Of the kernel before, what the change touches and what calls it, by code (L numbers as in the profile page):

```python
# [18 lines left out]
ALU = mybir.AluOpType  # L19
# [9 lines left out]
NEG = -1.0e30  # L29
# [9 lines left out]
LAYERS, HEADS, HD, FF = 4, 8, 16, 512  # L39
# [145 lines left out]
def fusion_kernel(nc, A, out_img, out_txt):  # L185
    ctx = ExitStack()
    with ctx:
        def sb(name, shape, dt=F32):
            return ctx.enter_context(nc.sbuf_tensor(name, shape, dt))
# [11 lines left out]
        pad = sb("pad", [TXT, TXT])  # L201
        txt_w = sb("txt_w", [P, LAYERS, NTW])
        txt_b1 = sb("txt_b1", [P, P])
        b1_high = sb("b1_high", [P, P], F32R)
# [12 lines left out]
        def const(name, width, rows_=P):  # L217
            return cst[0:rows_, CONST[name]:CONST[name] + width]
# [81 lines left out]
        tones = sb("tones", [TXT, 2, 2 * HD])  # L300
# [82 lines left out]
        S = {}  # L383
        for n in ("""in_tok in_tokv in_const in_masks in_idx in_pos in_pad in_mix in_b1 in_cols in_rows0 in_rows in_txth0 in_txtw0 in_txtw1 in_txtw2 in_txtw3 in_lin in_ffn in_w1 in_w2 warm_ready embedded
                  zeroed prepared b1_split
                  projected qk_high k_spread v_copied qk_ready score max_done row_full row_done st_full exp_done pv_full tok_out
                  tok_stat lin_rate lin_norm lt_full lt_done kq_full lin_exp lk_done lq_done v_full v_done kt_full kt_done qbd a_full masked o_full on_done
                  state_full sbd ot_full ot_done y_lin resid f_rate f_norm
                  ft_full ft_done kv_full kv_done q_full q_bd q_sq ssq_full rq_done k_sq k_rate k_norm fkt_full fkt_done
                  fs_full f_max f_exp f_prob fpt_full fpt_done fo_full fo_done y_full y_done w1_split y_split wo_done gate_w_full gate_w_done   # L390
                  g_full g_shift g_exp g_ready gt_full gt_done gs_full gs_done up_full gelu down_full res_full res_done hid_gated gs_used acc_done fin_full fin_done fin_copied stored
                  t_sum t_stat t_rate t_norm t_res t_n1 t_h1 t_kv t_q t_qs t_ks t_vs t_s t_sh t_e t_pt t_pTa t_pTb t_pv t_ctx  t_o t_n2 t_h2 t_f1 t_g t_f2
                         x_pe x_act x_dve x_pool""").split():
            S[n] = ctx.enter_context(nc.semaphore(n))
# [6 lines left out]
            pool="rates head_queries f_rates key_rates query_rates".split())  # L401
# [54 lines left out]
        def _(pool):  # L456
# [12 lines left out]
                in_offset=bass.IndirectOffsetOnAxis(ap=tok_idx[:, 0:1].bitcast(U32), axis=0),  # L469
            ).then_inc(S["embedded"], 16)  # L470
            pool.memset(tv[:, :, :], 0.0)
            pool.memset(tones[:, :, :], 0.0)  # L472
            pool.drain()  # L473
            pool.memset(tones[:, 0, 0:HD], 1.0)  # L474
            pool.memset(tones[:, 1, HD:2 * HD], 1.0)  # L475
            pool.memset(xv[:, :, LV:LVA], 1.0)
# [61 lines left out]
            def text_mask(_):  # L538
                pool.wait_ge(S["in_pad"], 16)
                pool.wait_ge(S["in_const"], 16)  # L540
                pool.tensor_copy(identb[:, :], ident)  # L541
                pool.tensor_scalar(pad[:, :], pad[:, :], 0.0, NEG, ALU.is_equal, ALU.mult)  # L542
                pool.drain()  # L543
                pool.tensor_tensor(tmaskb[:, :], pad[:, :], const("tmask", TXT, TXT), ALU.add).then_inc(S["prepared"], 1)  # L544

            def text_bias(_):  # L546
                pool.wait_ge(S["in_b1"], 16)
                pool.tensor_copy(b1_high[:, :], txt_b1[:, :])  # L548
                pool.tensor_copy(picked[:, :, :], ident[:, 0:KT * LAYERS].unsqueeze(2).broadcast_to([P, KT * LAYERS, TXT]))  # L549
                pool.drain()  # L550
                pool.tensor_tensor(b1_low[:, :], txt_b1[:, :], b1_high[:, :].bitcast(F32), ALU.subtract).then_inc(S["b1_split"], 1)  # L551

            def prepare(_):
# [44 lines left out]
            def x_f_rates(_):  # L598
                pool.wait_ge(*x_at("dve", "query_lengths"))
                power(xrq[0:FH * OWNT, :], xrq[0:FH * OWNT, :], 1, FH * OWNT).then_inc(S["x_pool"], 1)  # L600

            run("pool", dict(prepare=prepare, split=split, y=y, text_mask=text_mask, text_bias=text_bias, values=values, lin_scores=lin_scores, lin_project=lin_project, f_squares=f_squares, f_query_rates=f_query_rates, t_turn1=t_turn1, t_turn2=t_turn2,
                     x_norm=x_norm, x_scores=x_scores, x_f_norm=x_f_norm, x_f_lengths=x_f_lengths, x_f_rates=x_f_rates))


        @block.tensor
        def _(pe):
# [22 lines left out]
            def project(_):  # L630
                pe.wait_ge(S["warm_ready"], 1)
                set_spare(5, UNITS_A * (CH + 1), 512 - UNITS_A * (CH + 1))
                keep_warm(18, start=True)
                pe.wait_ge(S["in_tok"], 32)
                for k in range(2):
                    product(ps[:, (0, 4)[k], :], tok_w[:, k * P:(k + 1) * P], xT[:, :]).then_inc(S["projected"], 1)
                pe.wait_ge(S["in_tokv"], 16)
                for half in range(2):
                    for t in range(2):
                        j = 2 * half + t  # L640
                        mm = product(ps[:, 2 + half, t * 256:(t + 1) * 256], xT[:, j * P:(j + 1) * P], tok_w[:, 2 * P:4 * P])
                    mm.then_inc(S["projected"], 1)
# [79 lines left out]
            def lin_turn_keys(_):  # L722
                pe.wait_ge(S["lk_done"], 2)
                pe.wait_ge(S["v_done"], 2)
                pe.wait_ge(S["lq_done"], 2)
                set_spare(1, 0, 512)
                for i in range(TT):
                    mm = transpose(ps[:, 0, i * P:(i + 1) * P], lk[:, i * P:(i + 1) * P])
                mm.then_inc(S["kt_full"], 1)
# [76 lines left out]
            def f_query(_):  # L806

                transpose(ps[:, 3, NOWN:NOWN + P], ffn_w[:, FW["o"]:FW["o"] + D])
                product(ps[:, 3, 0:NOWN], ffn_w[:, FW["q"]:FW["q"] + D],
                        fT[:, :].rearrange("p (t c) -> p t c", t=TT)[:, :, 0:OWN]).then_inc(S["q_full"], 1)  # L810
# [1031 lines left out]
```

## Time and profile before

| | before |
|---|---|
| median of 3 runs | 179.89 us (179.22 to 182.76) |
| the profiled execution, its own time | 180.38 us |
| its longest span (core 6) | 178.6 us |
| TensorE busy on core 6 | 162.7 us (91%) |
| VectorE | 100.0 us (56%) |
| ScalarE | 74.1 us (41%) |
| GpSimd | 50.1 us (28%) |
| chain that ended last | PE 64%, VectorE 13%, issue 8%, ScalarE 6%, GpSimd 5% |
++++++++++
Print, exactly as written, each record in the listing above.

Of the kernel before, what the change touches and what calls it, by code (L numbers as in the profile page):

```python
# [18 lines left out]
ALU = mybir.AluOpType  # L19
# [9 lines left out]
NEG = -1.0e30  # L29
# [9 lines left out]
LAYERS, HEADS, HD, FF = 4, 8, 16, 512  # L39
# [145 lines left out]
def fusion_kernel(nc, A, out_img, out_txt):  # L185
    ctx = ExitStack()
    with ctx:
        def sb(name, shape, dt=F32):
            return ctx.enter_context(nc.sbuf_tensor(name, shape, dt))
# [11 lines left out]
        pad = sb("pad", [TXT, TXT])  # L201
        txt_w = sb("txt_w", [P, LAYERS, NTW])
        txt_b1 = sb("txt_b1", [P, P])
        b1_high = sb("b1_high", [P, P], F32R)
# [12 lines left out]
        def const(name, width, rows_=P):  # L217
            return cst[0:rows_, CONST[name]:CONST[name] + width]
# [81 lines left out]
        tones = sb("tones", [TXT, 2, 2 * HD])  # L300
# [82 lines left out]
        S = {}  # L383
        for n in ("""in_tok in_tokv in_const in_masks in_idx in_pos in_pad in_mix in_b1 in_cols in_rows0 in_rows in_txth0 in_txtw0 in_txtw1 in_txtw2 in_txtw3 in_lin in_ffn in_w1 in_w2 warm_ready embedded
                  zeroed prepared b1_split
                  projected qk_high k_spread v_copied qk_ready score max_done row_full row_done st_full exp_done pv_full tok_out
                  tok_stat lin_rate lin_norm lt_full lt_done kq_full lin_exp lk_done lq_done v_full v_done kt_full kt_done qbd a_full masked o_full on_done
                  state_full sbd ot_full ot_done y_lin resid f_rate f_norm
                  ft_full ft_done kv_full kv_done q_full q_bd q_sq ssq_full rq_done k_sq k_rate k_norm fkt_full fkt_done
                  fs_full f_max f_exp f_prob fpt_full fpt_done fo_full fo_done y_full y_done w1_split y_split wo_done gate_w_full gate_w_done   # L390
                  g_full g_shift g_exp g_ready gt_full gt_done gs_full gs_done up_full gelu down_full res_full res_done hid_gated gs_used acc_done fin_full fin_done fin_copied stored
                  t_sum t_stat t_rate t_norm t_res t_n1 t_h1 t_kv t_q t_qs t_ks t_vs t_s t_sh t_e t_pt t_pTa t_pTb t_pv t_ctx  t_o t_n2 t_h2 t_f1 t_g t_f2
                         x_pe x_act x_dve x_pool""").split():
            S[n] = ctx.enter_context(nc.semaphore(n))
# [6 lines left out]
            pool="rates head_queries f_rates key_rates query_rates".split())  # L401
# [54 lines left out]
        def _(pool):  # L456
# [12 lines left out]
                in_offset=bass.IndirectOffsetOnAxis(ap=tok_idx[:, 0:1].bitcast(U32), axis=0),  # L469
            ).then_inc(S["embedded"], 16)  # L470
            pool.memset(tv[:, :, :], 0.0)
            pool.memset(tones[:, :, :], 0.0)  # L472
            pool.drain()  # L473
            pool.memset(tones[:, 0, 0:HD], 1.0)  # L474
            pool.memset(tones[:, 1, HD:2 * HD], 1.0)  # L475
            pool.memset(xv[:, :, LV:LVA], 1.0)
# [61 lines left out]
            def text_mask(_):  # L538
                pool.wait_ge(S["in_pad"], 16)
                pool.wait_ge(S["in_const"], 16)  # L540
                pool.tensor_copy(identb[:, :], ident)  # L541
                pool.tensor_scalar(pad[:, :], pad[:, :], 0.0, NEG, ALU.is_equal, ALU.mult)  # L542
                pool.drain()  # L543
                pool.tensor_tensor(tmaskb[:, :], pad[:, :], const("tmask", TXT, TXT), ALU.add).then_inc(S["prepared"], 1)  # L544

            def text_bias(_):  # L546
                pool.wait_ge(S["in_b1"], 16)
                pool.tensor_copy(b1_high[:, :], txt_b1[:, :])  # L548
                pool.tensor_copy(picked[:, :, :], ident[:, 0:KT * LAYERS].unsqueeze(2).broadcast_to([P, KT * LAYERS, TXT]))  # L549
                pool.drain()  # L550
                pool.tensor_tensor(b1_low[:, :], txt_b1[:, :], b1_high[:, :].bitcast(F32), ALU.subtract).then_inc(S["b1_split"], 1)  # L551

            def prepare(_):
# [44 lines left out]
            def x_f_rates(_):  # L598
                pool.wait_ge(*x_at("dve", "query_lengths"))
                power(xrq[0:FH * OWNT, :], xrq[0:FH * OWNT, :], 1, FH * OWNT).then_inc(S["x_pool"], 1)  # L600

            run("pool", dict(prepare=prepare, split=split, y=y, text_mask=text_mask, text_bias=text_bias, values=values, lin_scores=lin_scores, lin_project=lin_project, f_squares=f_squares, f_query_rates=f_query_rates, t_turn1=t_turn1, t_turn2=t_turn2,
                     x_norm=x_norm, x_scores=x_scores, x_f_norm=x_f_norm, x_f_lengths=x_f_lengths, x_f_rates=x_f_rates))


        @block.tensor
        def _(pe):
# [22 lines left out]
            def project(_):  # L630
                pe.wait_ge(S["warm_ready"], 1)
                set_spare(5, UNITS_A * (CH + 1), 512 - UNITS_A * (CH + 1))
                keep_warm(18, start=True)
                pe.wait_ge(S["in_tok"], 32)
                for k in range(2):
                    product(ps[:, (0, 4)[k], :], tok_w[:, k * P:(k + 1) * P], xT[:, :]).then_inc(S["projected"], 1)
                pe.wait_ge(S["in_tokv"], 16)
                for half in range(2):
                    for t in range(2):
                        j = 2 * half + t  # L640
                        mm = product(ps[:, 2 + half, t * 256:(t + 1) * 256], xT[:, j * P:(j + 1) * P], tok_w[:, 2 * P:4 * P])
                    mm.then_inc(S["projected"], 1)
# [79 lines left out]
            def lin_turn_keys(_):  # L722
                pe.wait_ge(S["lk_done"], 2)
                pe.wait_ge(S["v_done"], 2)
                pe.wait_ge(S["lq_done"], 2)
                set_spare(1, 0, 512)
                for i in range(TT):
                    mm = transpose(ps[:, 0, i * P:(i + 1) * P], lk[:, i * P:(i + 1) * P])
                mm.then_inc(S["kt_full"], 1)
# [76 lines left out]
            def f_query(_):  # L806

                transpose(ps[:, 3, NOWN:NOWN + P], ffn_w[:, FW["o"]:FW["o"] + D])
                product(ps[:, 3, 0:NOWN], ffn_w[:, FW["q"]:FW["q"] + D],
                        fT[:, :].rearrange("p (t c) -> p t c", t=TT)[:, :, 0:OWN]).then_inc(S["q_full"], 1)  # L810
# [1031 lines left out]
```

## Time and profile before

| | before |
|---|---|
| median of 3 runs | 179.89 us (179.22 to 182.76) |
| the profiled execution, its own time | 180.38 us |
| its longest span (core 6) | 178.6 us |
| TensorE busy on core 6 | 162.7 us (91%) |
| VectorE | 100.0 us (56%) |
| ScalarE | 74.1 us (41%) |
| GpSimd | 50.1 us (28%) |
| chain that ended last | PE 64%, VectorE 13%, issue 8%, ScalarE 6%, GpSimd 5% |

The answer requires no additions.